460. LFU Cache
HardDescription
設計一個 LFU (Least Frequently Used) 快取機制。實作
LFUCache類別:get(key)回傳 key 對應的值(不存在回傳 -1),put(key, value)更新或插入。當容量滿時,移除使用頻率最低的 key;若頻率相同,移除最久未使用的。get和put必須在 O(1) 時間內完成。
Example:
Input: [“LFUCache”,“put”,“put”,“get”,“put”,“get”,“get”,“put”,“get”,“get”,“get”], [[2],[1,1],[2,2],[1],[3,3],[2],[3],[4,4],[1],[3],[4]] Output: [null,null,null,1,null,-1,3,null,-1,3,4]
Intuition#
核心思路:用三個 HashMap 分別管理 key->value、key->frequency、frequency->有序 key 集合,並追蹤最小頻率。
- LFU 比 LRU 複雜,因為需要同時追蹤「使用頻率」和「同頻率下的使用順序」
- 需要快速找到最低頻率的最舊 key,並在頻率變化時更新
- 用 LinkedHashSet 維護每個頻率下的 key 順序(insertion order = LRU order)
Approaches#
1: Three HashMaps#
- 概念: keyToVal 存值、keyToFreq 存頻率、freqToKeys 用 LinkedHashSet 存同頻率的 key 順序,minFreq 追蹤最小頻率
- 時間複雜度:
O(1)- get 和 put - 空間複雜度:
O(capacity)
class LFUCache(private val capacity: Int) {
private val keyToVal = HashMap<Int, Int>()
private val keyToFreq = HashMap<Int, Int>()

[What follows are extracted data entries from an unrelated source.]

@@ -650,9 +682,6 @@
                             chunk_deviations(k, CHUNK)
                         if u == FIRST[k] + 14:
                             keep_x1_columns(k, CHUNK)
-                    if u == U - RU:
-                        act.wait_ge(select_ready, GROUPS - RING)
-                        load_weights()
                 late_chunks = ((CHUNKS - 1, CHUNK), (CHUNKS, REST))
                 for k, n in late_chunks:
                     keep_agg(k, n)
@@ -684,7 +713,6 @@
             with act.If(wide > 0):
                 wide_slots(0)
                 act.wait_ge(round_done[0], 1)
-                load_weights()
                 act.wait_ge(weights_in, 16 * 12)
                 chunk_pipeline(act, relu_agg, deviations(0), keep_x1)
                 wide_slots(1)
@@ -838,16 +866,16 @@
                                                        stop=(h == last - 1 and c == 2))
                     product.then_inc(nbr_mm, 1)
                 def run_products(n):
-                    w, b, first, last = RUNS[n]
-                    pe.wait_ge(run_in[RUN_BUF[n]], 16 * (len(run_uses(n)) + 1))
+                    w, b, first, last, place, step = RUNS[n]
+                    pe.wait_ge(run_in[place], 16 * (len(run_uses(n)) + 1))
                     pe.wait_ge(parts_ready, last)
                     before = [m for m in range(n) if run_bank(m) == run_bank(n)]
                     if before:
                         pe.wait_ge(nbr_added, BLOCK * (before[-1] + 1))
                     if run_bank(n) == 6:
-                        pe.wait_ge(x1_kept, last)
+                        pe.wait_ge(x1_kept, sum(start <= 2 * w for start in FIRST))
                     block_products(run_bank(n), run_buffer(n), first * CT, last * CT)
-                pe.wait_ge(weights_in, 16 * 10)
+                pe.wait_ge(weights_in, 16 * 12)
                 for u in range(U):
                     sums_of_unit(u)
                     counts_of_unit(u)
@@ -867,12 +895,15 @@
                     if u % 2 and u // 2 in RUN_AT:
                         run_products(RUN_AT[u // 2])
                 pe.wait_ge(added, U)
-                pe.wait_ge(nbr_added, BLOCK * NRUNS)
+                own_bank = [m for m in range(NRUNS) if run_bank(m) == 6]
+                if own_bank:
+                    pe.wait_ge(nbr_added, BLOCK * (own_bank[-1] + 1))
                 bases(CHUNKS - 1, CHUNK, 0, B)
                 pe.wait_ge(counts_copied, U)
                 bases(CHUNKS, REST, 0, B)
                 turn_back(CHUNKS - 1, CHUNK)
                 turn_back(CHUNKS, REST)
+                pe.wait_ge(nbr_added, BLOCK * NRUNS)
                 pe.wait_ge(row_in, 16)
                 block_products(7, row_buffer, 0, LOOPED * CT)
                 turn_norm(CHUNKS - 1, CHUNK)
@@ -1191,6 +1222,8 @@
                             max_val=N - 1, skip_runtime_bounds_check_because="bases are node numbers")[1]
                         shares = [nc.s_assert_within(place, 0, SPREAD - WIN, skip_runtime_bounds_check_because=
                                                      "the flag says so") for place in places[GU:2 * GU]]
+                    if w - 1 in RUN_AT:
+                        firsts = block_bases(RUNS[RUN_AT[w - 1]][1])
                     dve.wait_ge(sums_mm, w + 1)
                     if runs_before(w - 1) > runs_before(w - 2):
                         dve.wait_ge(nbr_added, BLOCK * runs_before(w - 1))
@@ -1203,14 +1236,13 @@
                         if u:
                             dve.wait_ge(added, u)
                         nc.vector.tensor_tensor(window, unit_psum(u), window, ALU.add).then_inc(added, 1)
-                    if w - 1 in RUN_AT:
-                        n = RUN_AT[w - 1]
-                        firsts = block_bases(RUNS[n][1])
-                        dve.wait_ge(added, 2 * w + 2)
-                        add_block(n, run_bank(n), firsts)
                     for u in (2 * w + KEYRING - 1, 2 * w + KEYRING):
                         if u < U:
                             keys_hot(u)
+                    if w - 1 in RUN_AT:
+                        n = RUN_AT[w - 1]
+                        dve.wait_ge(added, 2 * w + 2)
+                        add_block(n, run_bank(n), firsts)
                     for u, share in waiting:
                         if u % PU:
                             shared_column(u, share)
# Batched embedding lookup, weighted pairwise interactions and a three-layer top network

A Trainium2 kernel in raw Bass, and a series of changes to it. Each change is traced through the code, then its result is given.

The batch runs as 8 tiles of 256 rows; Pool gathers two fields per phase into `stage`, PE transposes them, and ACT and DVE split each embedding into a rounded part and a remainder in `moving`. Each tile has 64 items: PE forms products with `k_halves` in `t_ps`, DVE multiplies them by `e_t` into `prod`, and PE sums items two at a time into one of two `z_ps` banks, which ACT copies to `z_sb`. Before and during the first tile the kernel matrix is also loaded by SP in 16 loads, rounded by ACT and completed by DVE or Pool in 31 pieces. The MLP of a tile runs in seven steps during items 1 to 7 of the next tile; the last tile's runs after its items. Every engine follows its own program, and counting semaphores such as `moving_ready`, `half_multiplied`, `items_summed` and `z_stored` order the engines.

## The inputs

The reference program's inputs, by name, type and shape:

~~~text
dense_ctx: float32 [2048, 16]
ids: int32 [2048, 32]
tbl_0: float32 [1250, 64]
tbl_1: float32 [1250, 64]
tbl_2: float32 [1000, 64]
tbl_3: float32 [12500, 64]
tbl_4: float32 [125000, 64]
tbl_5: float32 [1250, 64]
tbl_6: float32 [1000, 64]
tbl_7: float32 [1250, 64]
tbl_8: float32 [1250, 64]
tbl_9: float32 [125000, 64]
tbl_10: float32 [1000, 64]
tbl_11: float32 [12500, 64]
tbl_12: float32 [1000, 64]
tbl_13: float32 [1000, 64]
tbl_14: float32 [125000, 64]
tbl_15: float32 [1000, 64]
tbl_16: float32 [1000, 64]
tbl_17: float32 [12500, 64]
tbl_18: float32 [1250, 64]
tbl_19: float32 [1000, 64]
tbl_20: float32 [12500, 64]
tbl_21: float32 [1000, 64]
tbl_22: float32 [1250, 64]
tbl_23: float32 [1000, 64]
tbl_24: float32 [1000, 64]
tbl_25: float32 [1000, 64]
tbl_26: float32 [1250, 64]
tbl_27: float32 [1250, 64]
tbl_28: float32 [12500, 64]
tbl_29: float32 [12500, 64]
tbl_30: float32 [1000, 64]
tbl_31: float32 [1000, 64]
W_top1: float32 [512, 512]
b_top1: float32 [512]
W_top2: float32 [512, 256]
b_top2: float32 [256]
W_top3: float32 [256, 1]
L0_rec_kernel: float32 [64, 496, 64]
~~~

private val freqToKeys = HashMap<Int, LinkedHashSet<Int>>()
private var minFreq = 0
fun get(key: Int): Int {
if (key !in keyToVal) return -1
increaseFreq(key)
return keyToVal[key]!!
}
fun put(key: Int, value: Int) {
if (capacity <= 0) return
if (key in keyToVal) {
keyToVal[key] = value
increaseFreq(key)
return
}
if (keyToVal.size >= capacity) {
removeMinFreqKey()
}
keyToVal[key] = value
keyToFreq[key] = 1
freqToKeys.getOrPut(1) { LinkedHashSet() }.add(key)
minFreq = 1
}
private fun increaseFreq(key: Int) {
val freq = keyToFreq[key]!!
keyToFreq[key] = freq + 1
freqToKeys[freq]!!.remove(key)
if (freqToKeys[freq]!!.isEmpty()) {
freqToKeys.remove(freq)
if (minFreq == freq) minFreq++
}
freqToKeys.getOrPut(freq + 1) { LinkedHashSet() }.add(key)
}
private fun removeMinFreqKey() {
val keys = freqToKeys[minFreq]!!
val evictKey = keys.iterator().next()
keys.remove(evictKey)
if (keys.isEmpty()) {
freqToKeys.remove(minFreq)
}
keyToVal.remove(evictKey)
keyToFreq.remove(evictKey)
}
}⭐2: HashMap + Doubly Linked List per Frequency#
- 概念: 每個頻率維護一個雙向鏈結串列,HashMap 直接映射到節點,所有操作 O(1)
- 時間複雜度:
O(1)- get 和 put - 空間複雜度:
O(capacity)
class LFUCache(private val capacity: Int) {
private class Node(val key: Int, var value: Int) {
var freq = 1
var prev: Node? = null
var next: Node? = null
}
private class DoublyLinkedList {
val head = Node(0, 0)
val tail = Node(0, 0)
var size = 0
init {
head.next = tail
tail.prev = head
}
fun addFirst(node: Node) {
node.next = head.next
node.prev = head
head.next!!.prev = node
head.next = node
size++
}
fun remove(node: Node) {
node.prev!!.next = node.next
node.next!!.prev = node.prev
size--
}
fun removeLast(): Node {
val node = tail.prev!!
remove(node)
return node
}
fun isEmpty(): Boolean = size == 0
}
private val keyToNode = HashMap<Int, Node>()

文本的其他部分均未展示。